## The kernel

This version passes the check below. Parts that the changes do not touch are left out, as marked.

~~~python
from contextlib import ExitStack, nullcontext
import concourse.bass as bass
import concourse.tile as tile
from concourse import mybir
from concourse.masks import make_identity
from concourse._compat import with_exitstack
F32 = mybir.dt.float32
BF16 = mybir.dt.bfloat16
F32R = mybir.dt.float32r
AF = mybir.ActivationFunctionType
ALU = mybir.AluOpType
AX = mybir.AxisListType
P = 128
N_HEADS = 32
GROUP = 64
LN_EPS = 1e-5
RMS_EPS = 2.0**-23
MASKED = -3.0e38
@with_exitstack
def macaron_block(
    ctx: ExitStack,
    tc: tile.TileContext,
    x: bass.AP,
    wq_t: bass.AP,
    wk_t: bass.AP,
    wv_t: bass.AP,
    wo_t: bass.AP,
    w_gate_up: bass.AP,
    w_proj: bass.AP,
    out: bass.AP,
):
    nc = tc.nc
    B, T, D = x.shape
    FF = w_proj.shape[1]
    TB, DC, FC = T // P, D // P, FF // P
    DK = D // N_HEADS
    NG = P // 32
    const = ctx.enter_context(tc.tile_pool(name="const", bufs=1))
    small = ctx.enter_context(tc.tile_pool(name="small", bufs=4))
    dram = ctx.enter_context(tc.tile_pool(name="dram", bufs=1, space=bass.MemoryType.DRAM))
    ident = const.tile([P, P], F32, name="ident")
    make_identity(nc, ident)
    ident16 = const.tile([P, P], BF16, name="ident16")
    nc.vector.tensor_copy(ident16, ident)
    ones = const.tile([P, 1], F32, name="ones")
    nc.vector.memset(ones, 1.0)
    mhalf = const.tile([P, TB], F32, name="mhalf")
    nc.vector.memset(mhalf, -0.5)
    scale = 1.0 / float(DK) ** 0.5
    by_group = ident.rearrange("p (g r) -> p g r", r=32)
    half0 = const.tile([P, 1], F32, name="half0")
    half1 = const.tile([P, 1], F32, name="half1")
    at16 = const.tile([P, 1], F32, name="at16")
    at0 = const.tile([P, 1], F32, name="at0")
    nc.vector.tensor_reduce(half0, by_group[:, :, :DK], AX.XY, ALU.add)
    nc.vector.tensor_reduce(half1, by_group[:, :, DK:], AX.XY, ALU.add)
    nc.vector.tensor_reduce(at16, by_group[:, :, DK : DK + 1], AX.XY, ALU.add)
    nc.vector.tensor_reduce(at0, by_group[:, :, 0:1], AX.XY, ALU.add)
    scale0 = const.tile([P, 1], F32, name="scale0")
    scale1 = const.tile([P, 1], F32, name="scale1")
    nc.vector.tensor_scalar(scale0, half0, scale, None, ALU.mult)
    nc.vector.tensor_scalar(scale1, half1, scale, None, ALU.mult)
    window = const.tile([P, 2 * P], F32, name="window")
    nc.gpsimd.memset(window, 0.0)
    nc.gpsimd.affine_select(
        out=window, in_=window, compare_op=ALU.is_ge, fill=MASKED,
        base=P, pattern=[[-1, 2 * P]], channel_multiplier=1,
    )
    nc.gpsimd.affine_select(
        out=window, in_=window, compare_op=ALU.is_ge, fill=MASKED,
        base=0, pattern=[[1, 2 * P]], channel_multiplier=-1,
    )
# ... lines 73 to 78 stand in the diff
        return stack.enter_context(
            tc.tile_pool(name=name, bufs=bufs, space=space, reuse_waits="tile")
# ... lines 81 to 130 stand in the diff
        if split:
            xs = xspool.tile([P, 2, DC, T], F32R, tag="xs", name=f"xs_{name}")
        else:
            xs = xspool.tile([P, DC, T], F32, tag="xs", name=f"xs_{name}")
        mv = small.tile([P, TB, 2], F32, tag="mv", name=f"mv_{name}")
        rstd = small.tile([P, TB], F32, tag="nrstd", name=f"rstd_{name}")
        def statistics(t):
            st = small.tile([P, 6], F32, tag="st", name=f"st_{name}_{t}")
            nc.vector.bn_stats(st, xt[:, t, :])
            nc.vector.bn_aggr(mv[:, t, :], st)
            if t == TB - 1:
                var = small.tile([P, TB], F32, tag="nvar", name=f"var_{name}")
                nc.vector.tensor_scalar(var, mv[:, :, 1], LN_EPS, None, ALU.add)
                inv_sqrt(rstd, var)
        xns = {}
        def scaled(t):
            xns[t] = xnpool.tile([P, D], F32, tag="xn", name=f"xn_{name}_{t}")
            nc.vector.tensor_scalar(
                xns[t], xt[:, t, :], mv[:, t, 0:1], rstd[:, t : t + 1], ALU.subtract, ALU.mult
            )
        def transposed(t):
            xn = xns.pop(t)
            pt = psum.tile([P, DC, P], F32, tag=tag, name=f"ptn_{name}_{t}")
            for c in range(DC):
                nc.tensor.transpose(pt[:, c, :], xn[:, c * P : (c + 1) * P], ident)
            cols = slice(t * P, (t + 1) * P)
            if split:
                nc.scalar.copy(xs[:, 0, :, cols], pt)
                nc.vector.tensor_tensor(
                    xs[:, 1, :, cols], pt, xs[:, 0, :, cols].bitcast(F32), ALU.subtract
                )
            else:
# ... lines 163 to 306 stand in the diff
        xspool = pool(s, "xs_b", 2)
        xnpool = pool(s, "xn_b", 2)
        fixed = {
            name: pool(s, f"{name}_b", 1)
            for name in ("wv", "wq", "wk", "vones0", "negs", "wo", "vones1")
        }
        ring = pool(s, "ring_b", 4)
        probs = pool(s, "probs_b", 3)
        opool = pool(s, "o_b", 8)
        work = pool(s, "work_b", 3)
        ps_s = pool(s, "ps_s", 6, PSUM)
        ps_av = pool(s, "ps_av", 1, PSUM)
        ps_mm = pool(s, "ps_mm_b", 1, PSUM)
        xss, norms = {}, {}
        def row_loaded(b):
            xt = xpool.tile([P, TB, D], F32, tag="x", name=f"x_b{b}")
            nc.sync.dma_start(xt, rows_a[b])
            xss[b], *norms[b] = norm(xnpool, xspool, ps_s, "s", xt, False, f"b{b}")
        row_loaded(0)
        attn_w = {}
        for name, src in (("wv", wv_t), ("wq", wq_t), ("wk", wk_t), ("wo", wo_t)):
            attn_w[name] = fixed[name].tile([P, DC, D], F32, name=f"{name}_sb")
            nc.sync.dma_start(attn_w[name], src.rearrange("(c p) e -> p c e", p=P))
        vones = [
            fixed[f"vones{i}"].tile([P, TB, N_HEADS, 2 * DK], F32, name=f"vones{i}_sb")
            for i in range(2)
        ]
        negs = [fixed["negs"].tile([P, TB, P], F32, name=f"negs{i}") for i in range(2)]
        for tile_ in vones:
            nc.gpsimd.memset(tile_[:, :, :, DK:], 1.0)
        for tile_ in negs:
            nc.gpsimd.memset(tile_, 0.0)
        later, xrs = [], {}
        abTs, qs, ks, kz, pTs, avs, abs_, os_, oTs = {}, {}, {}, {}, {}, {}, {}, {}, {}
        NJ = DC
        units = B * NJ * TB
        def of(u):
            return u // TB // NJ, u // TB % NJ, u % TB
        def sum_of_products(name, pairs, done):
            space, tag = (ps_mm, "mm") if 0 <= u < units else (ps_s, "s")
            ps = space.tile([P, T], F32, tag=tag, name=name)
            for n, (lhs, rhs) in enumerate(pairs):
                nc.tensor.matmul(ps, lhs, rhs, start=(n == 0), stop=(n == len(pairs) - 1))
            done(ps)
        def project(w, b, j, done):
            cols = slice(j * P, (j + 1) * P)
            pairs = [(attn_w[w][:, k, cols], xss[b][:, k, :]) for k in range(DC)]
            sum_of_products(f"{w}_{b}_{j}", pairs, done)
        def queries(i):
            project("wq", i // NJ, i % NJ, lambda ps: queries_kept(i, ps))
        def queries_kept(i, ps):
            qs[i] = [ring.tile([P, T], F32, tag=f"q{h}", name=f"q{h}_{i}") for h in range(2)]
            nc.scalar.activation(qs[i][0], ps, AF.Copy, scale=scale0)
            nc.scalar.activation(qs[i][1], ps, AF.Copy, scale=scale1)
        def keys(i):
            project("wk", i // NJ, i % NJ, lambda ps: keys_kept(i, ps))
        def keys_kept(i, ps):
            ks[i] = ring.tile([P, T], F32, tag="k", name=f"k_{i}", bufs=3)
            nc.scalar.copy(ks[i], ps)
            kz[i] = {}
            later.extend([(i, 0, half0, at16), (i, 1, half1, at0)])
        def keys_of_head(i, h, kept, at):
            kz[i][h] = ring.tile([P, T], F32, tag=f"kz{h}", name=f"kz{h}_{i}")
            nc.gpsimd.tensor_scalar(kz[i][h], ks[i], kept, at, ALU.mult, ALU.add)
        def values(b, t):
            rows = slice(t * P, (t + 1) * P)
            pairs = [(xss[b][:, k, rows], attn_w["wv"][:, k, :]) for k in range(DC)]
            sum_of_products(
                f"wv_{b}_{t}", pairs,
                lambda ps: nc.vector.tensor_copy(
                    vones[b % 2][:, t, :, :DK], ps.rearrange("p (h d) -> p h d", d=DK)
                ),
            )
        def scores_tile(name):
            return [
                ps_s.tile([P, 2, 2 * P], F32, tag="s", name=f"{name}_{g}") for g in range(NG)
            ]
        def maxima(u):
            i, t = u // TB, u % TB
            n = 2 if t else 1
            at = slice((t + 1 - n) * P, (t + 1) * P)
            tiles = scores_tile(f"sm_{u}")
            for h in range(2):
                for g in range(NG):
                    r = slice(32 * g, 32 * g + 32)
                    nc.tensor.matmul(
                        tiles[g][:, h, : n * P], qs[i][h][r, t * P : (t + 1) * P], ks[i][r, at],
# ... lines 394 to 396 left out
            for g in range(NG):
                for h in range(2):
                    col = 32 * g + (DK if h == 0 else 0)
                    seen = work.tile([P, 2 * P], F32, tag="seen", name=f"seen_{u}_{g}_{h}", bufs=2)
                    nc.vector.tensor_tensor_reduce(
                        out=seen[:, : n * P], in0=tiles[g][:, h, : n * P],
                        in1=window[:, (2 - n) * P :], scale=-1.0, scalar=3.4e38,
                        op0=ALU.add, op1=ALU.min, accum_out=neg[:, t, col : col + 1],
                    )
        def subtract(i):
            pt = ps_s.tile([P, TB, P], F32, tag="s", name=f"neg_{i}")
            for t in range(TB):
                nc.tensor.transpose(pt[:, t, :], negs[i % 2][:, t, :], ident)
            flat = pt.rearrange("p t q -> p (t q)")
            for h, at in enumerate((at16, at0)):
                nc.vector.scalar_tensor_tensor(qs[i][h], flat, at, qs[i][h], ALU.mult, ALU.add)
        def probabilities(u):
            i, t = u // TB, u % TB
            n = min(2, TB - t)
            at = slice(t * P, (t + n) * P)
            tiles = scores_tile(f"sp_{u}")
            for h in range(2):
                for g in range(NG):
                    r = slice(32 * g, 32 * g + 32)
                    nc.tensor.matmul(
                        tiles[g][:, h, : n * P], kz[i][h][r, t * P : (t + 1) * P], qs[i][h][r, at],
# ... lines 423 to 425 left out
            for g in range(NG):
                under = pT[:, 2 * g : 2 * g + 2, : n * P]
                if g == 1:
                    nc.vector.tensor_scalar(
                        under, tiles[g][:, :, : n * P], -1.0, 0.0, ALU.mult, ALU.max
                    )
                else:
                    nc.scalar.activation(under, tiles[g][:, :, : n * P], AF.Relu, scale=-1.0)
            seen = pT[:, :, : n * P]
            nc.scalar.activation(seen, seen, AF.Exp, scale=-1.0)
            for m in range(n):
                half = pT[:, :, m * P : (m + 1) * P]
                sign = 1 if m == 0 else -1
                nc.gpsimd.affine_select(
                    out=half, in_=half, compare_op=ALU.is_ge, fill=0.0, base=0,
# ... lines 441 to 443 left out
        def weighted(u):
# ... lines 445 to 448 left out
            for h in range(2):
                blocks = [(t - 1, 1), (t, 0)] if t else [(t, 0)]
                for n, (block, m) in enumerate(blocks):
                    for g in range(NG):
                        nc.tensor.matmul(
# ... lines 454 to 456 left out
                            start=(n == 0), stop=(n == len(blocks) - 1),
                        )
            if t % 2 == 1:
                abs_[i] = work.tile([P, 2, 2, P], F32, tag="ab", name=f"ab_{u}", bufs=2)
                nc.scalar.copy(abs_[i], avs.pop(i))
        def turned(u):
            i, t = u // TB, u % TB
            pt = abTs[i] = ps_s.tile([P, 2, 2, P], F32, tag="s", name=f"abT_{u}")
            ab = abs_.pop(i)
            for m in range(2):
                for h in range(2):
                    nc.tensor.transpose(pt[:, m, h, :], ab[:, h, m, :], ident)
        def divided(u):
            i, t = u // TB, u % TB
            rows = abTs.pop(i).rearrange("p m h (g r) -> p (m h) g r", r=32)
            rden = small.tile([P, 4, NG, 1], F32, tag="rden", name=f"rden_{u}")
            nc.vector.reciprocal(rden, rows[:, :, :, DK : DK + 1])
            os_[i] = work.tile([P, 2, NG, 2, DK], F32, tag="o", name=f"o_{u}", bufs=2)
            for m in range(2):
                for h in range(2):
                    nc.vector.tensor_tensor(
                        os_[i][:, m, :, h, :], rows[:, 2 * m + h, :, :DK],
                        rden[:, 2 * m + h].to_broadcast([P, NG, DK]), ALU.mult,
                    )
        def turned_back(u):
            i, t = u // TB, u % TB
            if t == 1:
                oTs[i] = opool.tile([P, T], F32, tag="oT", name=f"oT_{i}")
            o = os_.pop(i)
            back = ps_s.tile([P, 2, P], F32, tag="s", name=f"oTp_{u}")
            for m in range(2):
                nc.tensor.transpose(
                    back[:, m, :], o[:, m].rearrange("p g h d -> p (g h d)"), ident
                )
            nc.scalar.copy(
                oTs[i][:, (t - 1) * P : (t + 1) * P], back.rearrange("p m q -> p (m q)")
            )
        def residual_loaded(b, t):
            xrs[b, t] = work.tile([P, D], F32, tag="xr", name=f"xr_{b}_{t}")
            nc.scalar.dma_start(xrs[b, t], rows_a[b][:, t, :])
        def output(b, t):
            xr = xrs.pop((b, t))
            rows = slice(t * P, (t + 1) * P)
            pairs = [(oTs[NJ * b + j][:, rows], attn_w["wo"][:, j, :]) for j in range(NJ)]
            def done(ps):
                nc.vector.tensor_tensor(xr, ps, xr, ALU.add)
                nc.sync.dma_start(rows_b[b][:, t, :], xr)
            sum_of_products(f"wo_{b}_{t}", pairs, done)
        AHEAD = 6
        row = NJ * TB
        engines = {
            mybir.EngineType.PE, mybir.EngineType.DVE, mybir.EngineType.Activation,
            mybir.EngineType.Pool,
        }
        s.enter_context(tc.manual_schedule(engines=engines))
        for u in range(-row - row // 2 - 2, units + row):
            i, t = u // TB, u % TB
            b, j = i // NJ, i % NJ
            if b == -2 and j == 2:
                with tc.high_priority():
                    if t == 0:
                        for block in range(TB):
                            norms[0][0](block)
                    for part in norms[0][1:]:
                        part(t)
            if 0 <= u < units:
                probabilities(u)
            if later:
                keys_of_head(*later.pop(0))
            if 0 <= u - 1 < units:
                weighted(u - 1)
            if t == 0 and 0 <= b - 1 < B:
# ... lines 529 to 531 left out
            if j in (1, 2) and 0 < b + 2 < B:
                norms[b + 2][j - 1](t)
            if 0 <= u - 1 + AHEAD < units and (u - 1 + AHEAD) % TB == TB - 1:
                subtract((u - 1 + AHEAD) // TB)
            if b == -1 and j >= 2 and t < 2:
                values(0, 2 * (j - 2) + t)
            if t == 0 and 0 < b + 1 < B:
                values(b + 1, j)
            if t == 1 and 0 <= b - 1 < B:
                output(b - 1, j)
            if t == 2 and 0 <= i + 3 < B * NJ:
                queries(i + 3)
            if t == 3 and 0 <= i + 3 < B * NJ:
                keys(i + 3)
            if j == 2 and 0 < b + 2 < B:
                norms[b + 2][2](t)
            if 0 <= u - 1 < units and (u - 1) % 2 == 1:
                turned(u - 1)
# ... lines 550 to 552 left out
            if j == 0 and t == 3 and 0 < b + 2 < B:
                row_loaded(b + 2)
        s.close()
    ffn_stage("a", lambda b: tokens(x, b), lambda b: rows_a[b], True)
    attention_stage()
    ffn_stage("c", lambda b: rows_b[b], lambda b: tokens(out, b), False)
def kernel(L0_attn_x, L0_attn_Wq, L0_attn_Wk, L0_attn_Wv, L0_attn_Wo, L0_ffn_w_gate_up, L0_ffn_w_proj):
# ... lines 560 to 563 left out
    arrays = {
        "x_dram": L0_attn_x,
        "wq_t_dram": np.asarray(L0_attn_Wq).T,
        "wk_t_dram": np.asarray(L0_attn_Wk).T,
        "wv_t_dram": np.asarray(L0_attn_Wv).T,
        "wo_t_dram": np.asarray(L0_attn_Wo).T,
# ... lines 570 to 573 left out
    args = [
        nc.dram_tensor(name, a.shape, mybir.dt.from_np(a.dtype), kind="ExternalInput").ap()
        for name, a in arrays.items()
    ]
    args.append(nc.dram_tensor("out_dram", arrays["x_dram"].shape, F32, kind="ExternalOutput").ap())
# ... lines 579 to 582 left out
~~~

■ **Task objective**:
Copy out each line of the data above, exactly, if it lies between the line holding "from concourse import mybir" and the line holding "make_identity(nc, ident)", inclusive; copy no other line.

■ **Reply to the task**:
from concourse import mybir
from concourse.masks import make_identity
from concourse._compat import with_exitstack
F32 = mybir.dt.float32
BF16 = mybir.dt.bfloat16
F32R = mybir.dt.float32r
AF = mybir.ActivationFunctionType
ALU = mybir.AluOpType
AX = mybir.AxisListType
P = 128
N_HEADS = 32
GROUP = 64
LN_EPS = 1e-5
RMS_EPS = 2.0**-23
MASKED = -3.0e38
@with_exitstack
def macaron_block(
    ctx: ExitStack,
    tc: tile.TileContext,
    x: bass.AP,
    wq_t: bass.AP,
    wk_t: bass.AP,
    wv_t: bass.AP,
    wo_t: bass.AP,
    w_gate_up: bass.AP,
    w_proj: bass.AP,
    out: bass.AP,
):
    nc = tc.nc
    B, T, D = x.shape
    FF = w_proj.shape[1]
    TB, DC, FC = T // P, D // P, FF // P
    DK = D // N_HEADS
    NG = P // 32
    const = ctx.enter_context(tc.tile_pool(name="const", bufs=1))
    small = ctx.enter_context(tc.tile_pool(name="small", bufs=4))
    dram = ctx.enter_context(tc.tile_pool(name="dram", bufs=1, space=bass.MemoryType.DRAM))
    ident = const.tile([P, P], F32, name="ident")
    make_identity(nc, ident)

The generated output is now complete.